The FDA Drops an Anvil on 23andMe – Now What? (slightly revised Wed. night)

On Friday, November 22, the FDA sent a nastygram to 23andMe, the only remaining substantial pillar of the “direct to consumer” (DTC) genomic testing industry. The letter, available here, is well worth reading in its entirety, but, in brief, it told 23andMe, in no uncertain terms, to stop marketing its “Saliva Collection Kit and Personal Genome Service” (“the PGS”) on the ground that it was an unapproved and uncleared “device” under the Federal Food, Drug, and Cosmetics Act.  It noted that the PGS, because of its lack of approval or clearance, was both adulterated and misbranded under the Act; the distribution of adulterated or misbranded devices is a federal crime.

23andMe’s initial response, click here, through an unnamed press spokesperson on its blog, was, at least on its face, conciliatory.

We have received the warning letter from the Food and Drug Administration. We recognize that we have not met the FDA’s expectations regarding timeline and communication regarding our submission. Our relationship with the FDA is extremely important to us and we are committed to fully engaging with them to address their concerns.

What’s going on – and what does it mean in the long run?

There has long been controversy over whether and how the FDA should, or can, regulate genetic tests, whether delivered, as 23andMe does, direct-to-consumer or through a medical professional.  These issues simmer below the surface of the cease and desist letter, but it is not clear that, at anything other than the deepest level, they are immediately relevant.

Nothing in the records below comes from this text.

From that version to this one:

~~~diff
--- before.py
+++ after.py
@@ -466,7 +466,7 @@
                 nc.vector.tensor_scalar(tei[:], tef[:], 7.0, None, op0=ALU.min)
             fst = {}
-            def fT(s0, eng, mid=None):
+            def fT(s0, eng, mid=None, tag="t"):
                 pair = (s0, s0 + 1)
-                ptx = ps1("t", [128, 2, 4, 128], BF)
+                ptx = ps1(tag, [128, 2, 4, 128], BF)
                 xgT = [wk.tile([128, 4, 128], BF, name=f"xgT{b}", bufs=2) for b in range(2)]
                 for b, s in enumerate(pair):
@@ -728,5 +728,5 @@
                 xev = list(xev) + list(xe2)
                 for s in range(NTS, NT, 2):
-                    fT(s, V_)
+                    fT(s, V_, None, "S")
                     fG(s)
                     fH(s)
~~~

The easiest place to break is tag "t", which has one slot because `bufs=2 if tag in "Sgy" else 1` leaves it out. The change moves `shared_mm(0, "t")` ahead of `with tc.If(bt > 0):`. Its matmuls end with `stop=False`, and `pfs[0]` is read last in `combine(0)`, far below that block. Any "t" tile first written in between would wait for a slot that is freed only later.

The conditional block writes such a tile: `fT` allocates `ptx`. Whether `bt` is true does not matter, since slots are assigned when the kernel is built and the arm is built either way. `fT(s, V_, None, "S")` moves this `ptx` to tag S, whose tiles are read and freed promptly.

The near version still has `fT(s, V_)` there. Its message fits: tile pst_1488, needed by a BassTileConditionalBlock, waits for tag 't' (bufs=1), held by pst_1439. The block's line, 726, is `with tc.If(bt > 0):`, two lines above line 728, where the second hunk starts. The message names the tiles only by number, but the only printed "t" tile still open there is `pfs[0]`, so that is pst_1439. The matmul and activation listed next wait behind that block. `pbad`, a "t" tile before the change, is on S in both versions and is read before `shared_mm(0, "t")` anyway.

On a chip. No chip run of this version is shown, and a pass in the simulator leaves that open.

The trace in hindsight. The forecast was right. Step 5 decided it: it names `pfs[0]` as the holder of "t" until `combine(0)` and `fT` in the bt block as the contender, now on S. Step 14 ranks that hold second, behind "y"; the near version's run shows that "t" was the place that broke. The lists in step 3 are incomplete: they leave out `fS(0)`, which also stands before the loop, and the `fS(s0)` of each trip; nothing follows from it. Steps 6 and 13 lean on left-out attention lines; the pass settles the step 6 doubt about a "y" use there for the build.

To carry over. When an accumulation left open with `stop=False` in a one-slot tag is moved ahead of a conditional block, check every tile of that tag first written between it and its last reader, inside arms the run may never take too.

It appears that, for whatever reason, 23andMe chose to ignore the FDA – and the FDA chose not to take it anymore. The FDA letter says

Since July of 2009, we have been diligently working to help you comply with regulatory requirements regarding safety and effectiveness and obtain marketing authorization for your PGS device. . . . As part of our interactions with you, including more than 14 face-to-face and teleconference meetings, hundreds of email exchanges, and dozens of written communications, we provided you with specific feedback on study protocols and clinical and analytical validation requirements, discussed potential classifications and regulatory pathways (including reasonable submission timelines), provided statistical advice, and discussed potential risk mitigation strategies. . . .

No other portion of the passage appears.